GitHub Configuration

Personal Access Token

  1. Go to Developer Settings in your GitHub account.
  2. Generate a token with the following permissions:
    • repo
    • read:org

OAuth 2.0

  1. Register a new OAuth application in GitHub.
  2. Provide the basic app details.
  3. Use one of the following callback URLs based on your region:
    • JP Region: https://jp-bots-idp.kore.ai/workflows/callback
    • DE Region: https://de-bots-idp.kore.ai/workflows/callback
    • Prod: https://idp.kore.com/workflows/callback
  4. This generates client credentials. Use the device flow and client credentials to manually create an access token using an API client tool such as Postman.

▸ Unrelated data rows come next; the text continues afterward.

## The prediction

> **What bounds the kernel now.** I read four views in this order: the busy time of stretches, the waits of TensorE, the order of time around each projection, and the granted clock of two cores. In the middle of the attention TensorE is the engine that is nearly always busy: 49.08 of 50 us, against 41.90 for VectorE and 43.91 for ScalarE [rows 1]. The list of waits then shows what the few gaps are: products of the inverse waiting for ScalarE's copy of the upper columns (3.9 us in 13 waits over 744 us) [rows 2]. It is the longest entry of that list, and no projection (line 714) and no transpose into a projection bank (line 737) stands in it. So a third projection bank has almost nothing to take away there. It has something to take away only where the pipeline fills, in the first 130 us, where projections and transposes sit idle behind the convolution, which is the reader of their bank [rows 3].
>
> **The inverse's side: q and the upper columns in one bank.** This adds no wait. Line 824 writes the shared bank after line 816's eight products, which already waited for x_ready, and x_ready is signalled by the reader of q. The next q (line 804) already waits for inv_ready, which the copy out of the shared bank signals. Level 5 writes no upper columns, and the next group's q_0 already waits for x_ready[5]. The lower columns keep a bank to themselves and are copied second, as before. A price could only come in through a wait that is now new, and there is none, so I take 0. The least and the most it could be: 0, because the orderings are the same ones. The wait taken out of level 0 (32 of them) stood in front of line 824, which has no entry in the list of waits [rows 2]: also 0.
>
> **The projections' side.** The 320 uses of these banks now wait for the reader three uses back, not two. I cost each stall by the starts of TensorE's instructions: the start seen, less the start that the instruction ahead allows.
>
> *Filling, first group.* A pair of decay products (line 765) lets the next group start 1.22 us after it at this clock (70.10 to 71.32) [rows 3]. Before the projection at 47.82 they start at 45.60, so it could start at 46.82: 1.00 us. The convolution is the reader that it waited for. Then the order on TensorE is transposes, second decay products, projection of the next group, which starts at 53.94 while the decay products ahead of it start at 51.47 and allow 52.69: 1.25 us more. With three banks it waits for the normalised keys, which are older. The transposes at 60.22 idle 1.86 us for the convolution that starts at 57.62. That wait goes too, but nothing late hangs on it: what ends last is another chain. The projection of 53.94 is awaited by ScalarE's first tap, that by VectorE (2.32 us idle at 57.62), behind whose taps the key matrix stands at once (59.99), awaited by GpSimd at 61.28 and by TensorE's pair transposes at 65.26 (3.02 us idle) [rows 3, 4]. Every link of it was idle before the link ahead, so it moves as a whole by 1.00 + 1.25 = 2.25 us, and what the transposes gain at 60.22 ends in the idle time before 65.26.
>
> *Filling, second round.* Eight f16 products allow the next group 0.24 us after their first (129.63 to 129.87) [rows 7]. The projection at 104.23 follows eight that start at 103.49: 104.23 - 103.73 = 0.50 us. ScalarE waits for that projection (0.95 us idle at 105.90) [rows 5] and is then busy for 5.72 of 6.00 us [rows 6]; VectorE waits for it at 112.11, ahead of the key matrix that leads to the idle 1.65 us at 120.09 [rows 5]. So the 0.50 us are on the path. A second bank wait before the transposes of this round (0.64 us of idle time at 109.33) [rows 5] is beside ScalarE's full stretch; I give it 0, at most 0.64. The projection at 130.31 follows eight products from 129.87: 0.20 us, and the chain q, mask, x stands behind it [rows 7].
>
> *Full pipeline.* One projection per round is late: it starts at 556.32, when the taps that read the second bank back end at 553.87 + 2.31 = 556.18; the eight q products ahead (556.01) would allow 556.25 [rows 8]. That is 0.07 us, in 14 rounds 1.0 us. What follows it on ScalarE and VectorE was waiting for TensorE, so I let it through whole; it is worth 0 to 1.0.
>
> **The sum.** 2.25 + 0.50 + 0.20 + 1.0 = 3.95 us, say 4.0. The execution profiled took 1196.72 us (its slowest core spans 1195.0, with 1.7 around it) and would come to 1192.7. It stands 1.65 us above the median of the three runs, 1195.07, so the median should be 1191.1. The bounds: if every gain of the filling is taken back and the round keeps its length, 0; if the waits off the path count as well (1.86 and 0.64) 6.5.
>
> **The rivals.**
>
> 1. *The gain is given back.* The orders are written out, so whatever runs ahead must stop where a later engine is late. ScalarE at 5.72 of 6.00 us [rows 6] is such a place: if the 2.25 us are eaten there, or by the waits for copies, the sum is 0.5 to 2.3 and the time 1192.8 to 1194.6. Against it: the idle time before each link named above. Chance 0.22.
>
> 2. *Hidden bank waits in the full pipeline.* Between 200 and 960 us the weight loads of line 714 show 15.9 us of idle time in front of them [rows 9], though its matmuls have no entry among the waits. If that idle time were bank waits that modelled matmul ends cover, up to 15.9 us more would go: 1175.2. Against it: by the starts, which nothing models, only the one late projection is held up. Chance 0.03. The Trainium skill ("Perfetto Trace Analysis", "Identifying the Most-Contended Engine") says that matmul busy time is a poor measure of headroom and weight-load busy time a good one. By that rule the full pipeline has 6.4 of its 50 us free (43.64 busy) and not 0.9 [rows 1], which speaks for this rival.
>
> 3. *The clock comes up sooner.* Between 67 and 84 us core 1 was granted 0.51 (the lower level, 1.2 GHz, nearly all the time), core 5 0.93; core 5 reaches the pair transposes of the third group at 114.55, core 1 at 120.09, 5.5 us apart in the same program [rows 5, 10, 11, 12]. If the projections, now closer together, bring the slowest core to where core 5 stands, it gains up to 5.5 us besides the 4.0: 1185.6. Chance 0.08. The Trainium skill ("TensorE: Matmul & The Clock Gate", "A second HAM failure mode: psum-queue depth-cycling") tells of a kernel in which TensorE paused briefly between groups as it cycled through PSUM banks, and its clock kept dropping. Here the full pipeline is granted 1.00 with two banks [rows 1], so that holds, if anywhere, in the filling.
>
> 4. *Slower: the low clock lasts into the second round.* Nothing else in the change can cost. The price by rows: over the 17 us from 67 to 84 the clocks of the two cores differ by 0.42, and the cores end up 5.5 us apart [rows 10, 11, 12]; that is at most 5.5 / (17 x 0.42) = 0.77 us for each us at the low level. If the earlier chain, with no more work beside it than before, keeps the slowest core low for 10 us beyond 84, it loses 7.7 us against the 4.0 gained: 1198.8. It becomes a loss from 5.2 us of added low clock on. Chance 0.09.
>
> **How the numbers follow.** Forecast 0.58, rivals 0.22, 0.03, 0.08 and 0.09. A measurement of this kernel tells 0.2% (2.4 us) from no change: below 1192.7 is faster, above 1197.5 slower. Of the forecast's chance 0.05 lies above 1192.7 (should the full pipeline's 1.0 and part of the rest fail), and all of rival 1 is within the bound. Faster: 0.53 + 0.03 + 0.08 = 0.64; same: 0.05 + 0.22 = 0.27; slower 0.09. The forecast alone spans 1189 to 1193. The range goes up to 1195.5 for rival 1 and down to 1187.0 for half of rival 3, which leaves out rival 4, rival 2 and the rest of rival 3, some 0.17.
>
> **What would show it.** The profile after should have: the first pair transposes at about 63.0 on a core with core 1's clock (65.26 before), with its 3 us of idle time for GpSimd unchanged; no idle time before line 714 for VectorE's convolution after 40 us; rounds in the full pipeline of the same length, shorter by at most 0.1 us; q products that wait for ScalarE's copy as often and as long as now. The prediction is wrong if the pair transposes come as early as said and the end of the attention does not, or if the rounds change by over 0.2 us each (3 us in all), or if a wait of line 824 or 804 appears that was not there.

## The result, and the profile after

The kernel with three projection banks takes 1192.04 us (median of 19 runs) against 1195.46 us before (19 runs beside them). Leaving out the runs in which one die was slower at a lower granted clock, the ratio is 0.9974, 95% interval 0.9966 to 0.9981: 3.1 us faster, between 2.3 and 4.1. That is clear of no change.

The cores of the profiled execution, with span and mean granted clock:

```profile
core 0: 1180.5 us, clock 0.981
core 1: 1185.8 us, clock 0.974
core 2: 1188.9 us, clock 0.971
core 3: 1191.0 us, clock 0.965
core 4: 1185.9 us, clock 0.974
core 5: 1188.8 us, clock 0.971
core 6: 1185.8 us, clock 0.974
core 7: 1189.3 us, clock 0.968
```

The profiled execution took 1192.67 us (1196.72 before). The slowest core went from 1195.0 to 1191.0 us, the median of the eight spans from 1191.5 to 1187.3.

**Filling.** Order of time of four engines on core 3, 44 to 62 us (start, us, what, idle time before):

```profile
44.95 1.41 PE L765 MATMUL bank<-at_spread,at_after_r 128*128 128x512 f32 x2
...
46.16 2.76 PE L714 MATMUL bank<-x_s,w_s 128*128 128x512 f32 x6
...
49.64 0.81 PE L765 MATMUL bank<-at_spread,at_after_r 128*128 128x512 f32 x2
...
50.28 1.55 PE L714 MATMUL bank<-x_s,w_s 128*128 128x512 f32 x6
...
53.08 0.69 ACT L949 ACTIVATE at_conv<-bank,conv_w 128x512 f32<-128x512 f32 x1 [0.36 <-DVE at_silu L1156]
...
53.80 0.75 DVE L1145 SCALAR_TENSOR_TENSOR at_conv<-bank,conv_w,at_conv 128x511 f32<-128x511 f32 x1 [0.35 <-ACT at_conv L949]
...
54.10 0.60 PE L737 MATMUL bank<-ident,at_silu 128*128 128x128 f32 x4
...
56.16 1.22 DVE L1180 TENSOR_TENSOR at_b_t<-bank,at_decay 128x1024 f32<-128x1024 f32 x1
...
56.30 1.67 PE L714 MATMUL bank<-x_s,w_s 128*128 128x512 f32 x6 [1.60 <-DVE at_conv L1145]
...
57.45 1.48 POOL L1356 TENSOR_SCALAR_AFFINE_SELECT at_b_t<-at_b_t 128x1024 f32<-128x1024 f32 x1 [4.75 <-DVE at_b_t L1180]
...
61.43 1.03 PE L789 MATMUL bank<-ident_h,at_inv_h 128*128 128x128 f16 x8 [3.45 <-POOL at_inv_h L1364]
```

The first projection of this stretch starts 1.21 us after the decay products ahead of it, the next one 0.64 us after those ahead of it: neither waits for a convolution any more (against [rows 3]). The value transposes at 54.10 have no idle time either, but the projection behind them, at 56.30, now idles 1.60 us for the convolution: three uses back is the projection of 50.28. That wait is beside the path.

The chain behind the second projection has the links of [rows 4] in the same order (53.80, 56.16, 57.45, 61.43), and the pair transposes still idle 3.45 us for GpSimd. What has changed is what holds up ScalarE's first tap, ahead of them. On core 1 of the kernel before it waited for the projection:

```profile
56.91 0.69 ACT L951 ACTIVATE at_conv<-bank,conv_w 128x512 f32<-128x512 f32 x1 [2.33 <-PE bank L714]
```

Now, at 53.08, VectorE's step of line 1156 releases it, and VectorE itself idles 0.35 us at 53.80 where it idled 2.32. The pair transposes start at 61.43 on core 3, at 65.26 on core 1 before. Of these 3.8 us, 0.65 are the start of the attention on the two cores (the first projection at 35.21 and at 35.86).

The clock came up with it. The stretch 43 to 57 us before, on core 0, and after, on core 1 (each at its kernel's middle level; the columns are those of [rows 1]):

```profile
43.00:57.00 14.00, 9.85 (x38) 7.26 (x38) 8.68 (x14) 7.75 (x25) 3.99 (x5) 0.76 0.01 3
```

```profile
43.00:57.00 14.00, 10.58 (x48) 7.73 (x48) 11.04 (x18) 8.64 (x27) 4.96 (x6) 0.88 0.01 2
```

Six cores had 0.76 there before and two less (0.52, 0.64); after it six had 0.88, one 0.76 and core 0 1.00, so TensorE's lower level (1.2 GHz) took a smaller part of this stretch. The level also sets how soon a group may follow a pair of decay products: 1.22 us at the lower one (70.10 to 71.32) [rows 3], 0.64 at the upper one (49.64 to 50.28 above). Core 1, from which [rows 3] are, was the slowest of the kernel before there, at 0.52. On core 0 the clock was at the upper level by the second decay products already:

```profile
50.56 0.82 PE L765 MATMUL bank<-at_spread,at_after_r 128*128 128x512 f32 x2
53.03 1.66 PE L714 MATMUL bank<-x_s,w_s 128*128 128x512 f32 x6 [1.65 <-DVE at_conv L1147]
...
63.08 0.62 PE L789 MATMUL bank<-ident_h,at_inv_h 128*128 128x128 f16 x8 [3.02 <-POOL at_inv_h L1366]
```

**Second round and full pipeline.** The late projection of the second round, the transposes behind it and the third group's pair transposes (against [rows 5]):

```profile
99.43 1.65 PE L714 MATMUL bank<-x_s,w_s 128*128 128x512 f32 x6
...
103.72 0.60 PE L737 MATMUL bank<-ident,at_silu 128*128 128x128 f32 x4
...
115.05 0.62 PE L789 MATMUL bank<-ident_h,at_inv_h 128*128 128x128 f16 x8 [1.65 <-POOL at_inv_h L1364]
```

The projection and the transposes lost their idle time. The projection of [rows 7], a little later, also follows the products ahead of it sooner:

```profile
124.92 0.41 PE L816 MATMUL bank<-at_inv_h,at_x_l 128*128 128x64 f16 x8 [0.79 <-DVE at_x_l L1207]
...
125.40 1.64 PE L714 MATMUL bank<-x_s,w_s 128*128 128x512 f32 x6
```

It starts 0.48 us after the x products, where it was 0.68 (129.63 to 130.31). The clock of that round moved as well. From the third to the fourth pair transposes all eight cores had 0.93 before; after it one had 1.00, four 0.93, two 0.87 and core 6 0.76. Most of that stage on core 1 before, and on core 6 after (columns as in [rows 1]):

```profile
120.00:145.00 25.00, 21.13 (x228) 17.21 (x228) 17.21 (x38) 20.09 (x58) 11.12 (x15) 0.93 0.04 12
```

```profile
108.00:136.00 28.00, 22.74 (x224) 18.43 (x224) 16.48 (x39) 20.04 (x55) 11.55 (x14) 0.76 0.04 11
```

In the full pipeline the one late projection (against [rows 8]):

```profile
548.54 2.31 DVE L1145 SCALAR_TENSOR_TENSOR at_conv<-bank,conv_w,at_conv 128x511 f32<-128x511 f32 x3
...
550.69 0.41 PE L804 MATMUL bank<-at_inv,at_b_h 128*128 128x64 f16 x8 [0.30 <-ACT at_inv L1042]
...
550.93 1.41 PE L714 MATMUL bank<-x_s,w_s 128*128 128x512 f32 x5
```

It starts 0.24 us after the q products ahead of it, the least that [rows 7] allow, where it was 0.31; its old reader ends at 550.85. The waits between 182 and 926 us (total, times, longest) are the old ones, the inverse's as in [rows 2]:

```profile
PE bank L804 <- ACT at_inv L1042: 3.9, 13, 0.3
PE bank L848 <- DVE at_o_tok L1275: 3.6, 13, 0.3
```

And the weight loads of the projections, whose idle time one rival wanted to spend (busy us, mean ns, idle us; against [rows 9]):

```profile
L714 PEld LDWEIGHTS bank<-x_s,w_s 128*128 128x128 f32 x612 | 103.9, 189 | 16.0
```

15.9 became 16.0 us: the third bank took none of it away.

Configure the GitHub On-Prem Connector in Search AI

Provide the following fields when configuring the connector:
FieldDescription
NameUnique identifier for the connector
Owner NameGitHub organization or user account that owns the repositories
Authorization TypePersonal Access Token or OAuth 2.0
Token / Client CredentialsProvide the token (PAT) or client credentials (OAuth 2.0)
Host DomainURL of the GitHub On-Prem domain
Click Connect to authenticate.

Managing Multiple Authentication Profiles

The connector supports multiple authentication profiles, each representing a different GitHub organization.

Adding Authentication Profiles

  • Add profiles from the connector UI. The dropdown shows connection status: Connected or Not Connected.
  • During initial setup, you cannot navigate to other tabs until authentication succeeds.
  • After authenticating, a prompt lets you sync with default settings or customize before syncing.
The illustration shows the connector setup in search ai.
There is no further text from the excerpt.